Data records
----------------
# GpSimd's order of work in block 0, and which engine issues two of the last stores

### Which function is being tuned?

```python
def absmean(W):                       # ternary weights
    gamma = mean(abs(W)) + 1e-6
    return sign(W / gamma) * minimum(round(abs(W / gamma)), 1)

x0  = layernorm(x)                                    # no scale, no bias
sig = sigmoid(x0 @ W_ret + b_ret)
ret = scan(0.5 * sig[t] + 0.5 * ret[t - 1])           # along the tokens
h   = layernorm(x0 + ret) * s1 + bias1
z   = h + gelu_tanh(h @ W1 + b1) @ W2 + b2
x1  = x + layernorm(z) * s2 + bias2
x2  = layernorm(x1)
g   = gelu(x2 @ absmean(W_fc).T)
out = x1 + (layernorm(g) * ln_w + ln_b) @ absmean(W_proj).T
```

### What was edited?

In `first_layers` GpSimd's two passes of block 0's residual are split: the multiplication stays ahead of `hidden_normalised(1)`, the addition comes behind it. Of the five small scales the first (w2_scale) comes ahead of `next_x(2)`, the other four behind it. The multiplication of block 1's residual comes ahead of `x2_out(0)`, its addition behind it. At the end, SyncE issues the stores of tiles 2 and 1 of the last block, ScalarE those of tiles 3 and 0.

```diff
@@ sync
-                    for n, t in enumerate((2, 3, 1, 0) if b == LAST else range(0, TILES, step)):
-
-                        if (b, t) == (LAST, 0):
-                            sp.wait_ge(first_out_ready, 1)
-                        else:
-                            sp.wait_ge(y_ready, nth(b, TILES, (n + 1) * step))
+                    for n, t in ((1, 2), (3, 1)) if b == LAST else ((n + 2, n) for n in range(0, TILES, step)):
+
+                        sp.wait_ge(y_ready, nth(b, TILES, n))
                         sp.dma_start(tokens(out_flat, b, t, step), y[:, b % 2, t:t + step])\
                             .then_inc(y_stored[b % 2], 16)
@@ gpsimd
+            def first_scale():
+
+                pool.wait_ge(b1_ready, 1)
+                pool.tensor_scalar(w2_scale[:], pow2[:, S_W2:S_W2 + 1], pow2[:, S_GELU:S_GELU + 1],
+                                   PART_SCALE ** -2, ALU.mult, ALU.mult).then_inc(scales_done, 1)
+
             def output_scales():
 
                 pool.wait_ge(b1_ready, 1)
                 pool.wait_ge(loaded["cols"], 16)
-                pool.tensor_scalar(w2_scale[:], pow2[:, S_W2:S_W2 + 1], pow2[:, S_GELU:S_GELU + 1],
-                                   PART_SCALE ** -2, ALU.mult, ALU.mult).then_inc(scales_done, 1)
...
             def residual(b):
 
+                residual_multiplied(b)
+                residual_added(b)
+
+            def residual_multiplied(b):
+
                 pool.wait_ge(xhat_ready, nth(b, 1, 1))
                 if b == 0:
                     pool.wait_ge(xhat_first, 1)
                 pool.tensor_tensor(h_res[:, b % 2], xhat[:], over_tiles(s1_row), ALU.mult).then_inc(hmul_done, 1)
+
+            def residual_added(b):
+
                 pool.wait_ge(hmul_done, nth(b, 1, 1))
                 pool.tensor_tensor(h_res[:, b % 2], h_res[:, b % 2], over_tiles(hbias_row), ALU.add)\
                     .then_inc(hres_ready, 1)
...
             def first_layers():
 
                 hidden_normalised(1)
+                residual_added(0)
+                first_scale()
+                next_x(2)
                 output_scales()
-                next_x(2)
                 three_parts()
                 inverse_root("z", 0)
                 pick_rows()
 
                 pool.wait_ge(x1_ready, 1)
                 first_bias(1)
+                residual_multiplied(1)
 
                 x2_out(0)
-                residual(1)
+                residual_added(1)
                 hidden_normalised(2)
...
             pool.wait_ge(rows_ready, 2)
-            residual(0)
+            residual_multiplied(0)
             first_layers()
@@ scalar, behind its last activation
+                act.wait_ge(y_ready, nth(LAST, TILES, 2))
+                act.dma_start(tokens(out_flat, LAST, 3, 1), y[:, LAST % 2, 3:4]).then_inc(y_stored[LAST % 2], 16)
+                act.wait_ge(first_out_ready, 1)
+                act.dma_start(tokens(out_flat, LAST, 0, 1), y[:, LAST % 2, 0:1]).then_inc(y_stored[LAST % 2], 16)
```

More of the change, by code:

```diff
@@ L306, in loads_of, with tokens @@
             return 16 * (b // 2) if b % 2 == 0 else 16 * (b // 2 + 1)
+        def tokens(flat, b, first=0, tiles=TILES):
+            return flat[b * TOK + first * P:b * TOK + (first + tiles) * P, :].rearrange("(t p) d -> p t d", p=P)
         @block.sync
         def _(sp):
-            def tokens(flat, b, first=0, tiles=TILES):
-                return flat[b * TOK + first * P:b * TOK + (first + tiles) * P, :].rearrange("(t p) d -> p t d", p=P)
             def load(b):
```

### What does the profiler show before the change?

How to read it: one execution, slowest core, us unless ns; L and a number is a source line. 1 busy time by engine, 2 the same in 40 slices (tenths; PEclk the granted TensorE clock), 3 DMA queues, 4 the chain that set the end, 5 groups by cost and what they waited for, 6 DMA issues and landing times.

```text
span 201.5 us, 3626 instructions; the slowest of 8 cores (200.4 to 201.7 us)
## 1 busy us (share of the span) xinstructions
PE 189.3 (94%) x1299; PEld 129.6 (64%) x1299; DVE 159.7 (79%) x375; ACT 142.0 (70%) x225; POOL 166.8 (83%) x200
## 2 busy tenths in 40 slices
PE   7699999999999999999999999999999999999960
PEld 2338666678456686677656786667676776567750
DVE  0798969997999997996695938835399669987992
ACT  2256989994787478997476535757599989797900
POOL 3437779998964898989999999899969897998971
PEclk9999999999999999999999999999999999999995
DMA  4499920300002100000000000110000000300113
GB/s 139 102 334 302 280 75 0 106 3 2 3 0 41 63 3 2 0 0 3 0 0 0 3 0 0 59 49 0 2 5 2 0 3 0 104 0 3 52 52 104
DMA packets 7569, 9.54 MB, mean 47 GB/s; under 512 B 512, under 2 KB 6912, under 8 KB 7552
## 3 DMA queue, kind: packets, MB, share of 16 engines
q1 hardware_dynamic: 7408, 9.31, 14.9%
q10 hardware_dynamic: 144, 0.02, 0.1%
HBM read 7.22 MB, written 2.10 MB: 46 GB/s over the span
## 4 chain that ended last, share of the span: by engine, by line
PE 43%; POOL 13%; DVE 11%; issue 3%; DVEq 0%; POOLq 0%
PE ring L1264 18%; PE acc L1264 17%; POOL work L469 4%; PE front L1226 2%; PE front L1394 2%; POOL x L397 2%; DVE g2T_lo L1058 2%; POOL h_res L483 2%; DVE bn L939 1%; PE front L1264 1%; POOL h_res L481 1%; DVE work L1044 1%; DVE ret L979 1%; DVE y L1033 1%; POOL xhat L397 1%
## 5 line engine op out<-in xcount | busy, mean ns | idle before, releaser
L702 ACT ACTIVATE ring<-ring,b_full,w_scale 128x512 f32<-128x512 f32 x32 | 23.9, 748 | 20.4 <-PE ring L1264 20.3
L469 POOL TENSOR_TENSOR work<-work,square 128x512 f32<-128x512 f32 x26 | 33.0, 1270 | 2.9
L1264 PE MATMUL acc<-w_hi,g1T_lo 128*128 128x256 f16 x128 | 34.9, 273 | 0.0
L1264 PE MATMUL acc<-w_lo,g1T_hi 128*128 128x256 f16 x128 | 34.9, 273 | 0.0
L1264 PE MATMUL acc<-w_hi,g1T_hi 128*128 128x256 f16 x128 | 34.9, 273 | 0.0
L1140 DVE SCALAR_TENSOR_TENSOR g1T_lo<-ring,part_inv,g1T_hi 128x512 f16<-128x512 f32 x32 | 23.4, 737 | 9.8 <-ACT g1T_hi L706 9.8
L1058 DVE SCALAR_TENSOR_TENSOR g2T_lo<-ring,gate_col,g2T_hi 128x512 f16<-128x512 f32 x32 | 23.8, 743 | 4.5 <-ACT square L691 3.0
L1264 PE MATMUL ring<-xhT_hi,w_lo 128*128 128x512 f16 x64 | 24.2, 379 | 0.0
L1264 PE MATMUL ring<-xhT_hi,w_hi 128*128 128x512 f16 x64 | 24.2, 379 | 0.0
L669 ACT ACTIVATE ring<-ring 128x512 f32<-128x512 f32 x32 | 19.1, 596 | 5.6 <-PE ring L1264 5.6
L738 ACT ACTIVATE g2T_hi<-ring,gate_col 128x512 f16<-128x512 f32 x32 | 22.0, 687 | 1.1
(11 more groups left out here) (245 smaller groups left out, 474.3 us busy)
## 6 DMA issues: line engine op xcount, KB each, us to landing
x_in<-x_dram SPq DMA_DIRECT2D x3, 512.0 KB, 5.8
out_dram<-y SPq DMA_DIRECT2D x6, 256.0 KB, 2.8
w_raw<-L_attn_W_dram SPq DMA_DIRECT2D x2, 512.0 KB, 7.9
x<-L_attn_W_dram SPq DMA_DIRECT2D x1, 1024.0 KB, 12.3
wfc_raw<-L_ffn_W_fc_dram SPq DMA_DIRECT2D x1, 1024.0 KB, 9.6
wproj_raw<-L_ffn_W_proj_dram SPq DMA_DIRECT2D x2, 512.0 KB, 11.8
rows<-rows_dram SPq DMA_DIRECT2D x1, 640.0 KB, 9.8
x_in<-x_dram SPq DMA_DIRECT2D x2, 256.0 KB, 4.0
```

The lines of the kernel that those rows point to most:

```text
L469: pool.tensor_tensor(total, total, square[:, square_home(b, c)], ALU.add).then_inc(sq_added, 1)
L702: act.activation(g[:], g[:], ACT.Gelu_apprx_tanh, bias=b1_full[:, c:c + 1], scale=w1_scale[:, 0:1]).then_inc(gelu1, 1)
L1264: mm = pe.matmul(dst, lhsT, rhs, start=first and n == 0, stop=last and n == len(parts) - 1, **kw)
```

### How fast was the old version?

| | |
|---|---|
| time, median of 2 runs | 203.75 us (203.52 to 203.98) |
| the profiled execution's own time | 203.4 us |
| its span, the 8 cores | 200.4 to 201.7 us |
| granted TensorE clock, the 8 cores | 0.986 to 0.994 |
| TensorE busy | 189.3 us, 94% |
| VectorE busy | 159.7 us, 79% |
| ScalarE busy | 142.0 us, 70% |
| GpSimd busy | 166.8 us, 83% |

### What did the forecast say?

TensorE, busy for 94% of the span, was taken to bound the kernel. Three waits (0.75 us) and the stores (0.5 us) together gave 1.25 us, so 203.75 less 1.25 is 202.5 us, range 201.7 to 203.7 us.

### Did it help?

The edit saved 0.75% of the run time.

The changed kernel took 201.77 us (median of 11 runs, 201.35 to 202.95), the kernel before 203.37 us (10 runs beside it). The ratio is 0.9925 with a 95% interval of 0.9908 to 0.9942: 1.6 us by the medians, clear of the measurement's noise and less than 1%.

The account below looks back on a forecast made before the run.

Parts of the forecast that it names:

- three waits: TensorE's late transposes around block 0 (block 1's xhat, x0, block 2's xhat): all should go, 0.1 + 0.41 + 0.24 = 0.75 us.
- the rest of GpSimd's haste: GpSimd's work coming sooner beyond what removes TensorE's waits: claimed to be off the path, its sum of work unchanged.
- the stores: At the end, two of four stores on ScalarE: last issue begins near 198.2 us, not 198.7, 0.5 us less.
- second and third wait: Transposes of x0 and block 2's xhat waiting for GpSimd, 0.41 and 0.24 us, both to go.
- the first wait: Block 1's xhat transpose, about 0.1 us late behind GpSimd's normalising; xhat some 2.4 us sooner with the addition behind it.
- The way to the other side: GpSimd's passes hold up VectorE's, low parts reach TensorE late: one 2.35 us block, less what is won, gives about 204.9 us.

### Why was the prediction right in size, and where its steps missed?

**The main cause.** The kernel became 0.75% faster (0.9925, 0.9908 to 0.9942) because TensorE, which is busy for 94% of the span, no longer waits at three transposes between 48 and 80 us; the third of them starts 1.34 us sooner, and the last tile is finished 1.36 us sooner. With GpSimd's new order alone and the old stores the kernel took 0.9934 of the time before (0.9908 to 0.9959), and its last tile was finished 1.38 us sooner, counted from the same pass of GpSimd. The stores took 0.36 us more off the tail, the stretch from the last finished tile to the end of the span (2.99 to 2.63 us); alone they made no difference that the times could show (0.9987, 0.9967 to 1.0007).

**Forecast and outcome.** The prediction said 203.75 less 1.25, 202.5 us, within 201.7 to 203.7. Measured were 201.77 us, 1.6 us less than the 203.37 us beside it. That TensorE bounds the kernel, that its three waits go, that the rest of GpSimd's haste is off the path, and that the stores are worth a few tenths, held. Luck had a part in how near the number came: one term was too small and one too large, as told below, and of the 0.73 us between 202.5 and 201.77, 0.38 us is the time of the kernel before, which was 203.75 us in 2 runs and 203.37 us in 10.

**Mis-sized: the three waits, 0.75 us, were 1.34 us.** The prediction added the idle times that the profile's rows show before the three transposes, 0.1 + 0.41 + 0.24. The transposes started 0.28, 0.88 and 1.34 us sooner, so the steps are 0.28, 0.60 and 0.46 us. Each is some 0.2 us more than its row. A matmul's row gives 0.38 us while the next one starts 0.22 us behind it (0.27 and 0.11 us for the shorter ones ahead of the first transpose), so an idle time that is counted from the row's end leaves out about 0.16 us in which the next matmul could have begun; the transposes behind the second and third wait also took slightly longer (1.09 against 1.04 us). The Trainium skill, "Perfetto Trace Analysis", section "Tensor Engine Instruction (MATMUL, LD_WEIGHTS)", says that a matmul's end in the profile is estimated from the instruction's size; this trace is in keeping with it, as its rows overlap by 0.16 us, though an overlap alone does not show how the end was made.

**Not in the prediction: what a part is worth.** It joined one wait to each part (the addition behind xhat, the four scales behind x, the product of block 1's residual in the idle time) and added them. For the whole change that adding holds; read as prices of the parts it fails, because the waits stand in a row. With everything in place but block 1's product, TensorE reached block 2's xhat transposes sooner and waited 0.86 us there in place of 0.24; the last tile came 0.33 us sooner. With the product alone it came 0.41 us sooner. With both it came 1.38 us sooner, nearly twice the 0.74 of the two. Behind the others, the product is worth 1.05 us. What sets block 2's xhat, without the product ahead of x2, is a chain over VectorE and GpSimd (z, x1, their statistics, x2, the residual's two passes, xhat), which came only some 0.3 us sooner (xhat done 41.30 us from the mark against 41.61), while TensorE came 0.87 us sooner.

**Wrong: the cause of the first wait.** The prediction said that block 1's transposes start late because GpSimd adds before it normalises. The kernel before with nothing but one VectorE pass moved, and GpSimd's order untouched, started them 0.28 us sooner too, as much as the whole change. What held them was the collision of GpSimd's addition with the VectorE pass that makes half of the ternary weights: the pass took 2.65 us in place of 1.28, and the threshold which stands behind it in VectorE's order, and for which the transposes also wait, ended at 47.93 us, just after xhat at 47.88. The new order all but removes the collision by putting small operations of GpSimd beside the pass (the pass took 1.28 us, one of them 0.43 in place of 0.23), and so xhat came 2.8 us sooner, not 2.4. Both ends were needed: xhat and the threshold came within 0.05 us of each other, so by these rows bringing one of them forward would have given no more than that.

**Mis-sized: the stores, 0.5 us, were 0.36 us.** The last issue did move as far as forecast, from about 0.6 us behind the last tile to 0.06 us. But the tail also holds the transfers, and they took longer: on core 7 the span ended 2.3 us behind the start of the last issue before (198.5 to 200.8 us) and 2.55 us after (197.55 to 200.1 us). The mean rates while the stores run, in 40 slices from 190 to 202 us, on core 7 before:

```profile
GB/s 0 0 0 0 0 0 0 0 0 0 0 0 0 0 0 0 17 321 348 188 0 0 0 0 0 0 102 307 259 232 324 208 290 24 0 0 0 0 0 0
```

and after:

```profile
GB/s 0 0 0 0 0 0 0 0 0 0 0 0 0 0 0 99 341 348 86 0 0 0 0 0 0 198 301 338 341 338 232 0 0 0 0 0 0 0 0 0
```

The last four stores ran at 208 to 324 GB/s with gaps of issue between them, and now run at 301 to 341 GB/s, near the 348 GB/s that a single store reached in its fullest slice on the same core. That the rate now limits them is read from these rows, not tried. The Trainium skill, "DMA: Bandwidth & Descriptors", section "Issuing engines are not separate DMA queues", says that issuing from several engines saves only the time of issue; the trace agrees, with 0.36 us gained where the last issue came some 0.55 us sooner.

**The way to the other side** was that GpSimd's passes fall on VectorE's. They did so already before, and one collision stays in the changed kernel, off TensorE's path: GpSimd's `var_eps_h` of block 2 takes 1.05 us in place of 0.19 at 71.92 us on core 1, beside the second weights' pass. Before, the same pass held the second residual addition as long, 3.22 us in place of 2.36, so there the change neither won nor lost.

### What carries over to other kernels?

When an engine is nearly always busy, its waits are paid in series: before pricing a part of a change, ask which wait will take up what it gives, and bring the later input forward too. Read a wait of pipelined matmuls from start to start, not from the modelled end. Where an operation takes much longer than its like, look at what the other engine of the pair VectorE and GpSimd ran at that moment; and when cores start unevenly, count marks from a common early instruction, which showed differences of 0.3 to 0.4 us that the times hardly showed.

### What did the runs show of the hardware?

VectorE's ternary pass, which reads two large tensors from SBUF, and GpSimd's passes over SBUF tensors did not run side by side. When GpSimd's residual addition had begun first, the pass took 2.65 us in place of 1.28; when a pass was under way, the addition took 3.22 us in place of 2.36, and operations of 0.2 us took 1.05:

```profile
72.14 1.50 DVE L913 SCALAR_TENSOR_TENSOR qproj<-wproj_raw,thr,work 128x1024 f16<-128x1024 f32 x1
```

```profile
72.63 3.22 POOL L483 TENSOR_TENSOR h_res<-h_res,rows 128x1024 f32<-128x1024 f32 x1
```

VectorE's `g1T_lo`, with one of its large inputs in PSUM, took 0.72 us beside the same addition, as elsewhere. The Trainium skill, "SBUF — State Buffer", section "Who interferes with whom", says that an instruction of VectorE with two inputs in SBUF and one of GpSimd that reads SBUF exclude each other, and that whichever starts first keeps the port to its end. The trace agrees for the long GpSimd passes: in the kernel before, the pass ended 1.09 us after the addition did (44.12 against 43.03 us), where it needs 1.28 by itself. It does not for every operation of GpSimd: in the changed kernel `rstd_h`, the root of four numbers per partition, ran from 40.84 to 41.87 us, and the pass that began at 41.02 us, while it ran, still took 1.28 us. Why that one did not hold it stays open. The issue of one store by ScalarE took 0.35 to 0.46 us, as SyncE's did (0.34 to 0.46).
----------------
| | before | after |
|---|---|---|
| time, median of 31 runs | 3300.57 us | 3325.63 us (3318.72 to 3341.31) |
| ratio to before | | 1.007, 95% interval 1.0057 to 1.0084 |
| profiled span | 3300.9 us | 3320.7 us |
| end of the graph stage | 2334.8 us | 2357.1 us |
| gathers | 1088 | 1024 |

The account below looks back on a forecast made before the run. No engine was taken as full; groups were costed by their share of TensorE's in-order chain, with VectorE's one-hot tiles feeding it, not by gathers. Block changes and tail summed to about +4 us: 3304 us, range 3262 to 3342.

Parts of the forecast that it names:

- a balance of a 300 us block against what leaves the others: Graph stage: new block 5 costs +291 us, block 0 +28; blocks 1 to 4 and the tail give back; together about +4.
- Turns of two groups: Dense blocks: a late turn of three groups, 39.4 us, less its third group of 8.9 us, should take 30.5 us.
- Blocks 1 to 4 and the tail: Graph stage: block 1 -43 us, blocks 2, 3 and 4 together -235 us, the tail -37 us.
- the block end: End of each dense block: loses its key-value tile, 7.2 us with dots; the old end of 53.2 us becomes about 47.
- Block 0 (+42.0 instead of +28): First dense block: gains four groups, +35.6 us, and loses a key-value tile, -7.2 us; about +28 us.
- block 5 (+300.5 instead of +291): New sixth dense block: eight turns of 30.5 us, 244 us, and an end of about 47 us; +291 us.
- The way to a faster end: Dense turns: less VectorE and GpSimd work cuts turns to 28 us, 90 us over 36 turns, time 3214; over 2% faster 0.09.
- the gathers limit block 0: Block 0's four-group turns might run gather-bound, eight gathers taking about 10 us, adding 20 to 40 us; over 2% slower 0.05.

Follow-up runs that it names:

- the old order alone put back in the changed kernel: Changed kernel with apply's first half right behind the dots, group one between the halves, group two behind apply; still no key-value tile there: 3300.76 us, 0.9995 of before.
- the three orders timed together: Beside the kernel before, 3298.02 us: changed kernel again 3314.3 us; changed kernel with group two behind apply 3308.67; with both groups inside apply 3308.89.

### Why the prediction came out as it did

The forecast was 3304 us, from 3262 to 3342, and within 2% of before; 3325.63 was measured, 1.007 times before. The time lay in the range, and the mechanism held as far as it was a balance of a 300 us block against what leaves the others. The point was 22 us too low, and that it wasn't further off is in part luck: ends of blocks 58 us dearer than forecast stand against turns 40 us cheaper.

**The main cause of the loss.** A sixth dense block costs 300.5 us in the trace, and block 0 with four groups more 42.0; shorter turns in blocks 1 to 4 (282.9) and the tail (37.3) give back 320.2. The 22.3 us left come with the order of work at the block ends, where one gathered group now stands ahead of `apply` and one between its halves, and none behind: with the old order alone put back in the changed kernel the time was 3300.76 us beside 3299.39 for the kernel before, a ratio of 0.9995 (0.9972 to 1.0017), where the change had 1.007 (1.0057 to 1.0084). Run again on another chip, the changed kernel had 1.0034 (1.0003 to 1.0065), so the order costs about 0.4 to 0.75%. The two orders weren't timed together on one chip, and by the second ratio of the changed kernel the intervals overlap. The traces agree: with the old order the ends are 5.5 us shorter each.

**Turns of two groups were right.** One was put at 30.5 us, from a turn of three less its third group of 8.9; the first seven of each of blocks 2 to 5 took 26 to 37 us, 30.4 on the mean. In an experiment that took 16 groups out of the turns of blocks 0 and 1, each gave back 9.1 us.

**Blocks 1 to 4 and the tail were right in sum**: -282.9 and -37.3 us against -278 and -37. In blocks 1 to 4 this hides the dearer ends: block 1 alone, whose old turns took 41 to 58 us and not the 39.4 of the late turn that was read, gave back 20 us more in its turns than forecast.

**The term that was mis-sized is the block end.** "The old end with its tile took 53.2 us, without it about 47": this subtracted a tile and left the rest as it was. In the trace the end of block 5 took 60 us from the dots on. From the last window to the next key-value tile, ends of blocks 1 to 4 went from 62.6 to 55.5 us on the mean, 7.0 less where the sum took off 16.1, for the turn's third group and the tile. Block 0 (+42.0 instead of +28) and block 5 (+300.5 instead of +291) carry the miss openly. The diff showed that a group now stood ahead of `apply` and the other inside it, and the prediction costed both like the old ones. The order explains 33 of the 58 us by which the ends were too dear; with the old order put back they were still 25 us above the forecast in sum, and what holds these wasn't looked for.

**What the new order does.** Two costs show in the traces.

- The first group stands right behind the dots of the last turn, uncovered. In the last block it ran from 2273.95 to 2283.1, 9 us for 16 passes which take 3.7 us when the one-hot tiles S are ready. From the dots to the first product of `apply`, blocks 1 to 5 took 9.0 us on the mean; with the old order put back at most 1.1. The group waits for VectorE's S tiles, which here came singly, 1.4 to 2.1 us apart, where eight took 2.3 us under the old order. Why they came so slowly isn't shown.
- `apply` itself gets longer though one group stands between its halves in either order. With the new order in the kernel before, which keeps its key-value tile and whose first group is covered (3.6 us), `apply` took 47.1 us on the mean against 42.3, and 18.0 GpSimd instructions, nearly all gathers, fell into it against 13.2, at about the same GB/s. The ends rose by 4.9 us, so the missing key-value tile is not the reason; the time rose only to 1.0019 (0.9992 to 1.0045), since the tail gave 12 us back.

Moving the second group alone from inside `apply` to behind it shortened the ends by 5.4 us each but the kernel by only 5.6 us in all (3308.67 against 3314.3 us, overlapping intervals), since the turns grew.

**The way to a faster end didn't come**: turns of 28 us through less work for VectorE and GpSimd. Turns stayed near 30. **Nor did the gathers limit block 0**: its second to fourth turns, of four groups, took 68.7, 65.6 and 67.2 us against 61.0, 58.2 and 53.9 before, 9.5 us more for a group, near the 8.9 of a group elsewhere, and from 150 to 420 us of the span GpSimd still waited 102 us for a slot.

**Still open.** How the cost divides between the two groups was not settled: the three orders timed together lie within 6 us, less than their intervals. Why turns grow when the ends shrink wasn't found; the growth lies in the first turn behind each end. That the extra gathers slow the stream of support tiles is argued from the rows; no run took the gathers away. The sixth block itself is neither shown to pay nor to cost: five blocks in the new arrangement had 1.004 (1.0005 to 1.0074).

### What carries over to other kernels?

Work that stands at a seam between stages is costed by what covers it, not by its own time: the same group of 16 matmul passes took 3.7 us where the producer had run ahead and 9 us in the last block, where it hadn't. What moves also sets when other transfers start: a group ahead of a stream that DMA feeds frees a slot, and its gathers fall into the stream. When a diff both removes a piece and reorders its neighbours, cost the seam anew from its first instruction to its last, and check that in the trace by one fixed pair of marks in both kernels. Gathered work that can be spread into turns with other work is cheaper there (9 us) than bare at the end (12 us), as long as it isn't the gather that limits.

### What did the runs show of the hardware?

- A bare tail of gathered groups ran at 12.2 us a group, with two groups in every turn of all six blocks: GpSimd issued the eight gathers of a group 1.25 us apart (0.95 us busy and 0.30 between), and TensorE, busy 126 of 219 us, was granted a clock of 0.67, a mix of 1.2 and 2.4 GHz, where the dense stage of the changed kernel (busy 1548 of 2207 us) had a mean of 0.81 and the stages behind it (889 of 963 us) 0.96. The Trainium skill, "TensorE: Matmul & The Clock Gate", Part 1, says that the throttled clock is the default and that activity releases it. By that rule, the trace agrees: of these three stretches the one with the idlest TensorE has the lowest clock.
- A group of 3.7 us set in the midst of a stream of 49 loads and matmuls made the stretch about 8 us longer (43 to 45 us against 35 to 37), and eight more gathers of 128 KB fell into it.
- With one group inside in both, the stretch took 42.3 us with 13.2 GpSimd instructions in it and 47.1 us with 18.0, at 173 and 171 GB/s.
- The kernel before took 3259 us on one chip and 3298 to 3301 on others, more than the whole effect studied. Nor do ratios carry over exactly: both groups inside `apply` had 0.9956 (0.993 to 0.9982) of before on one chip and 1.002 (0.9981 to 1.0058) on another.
----------------
• PROMPT:
Of the lines above, copy each one that contains the word "taken".

• RESULT OF THIS TASK:
TensorE, busy for 94% of the span, was taken to bound the kernel. Three waits (0.75 us) and the stores (0.5 us) together gave 1.25 us, so 203.75 less 1.25 is 202.5 us, range 201.7 to 203.7 us.
The account below looks back on a forecast made before the run. No engine was taken as full; groups were costed by their share of TensorE's in-order chain, with VectorE's one-hot tiles feeding it, not by gathers. Block changes and tail summed to about +4 us: 3304 us, range 3262 to 3342.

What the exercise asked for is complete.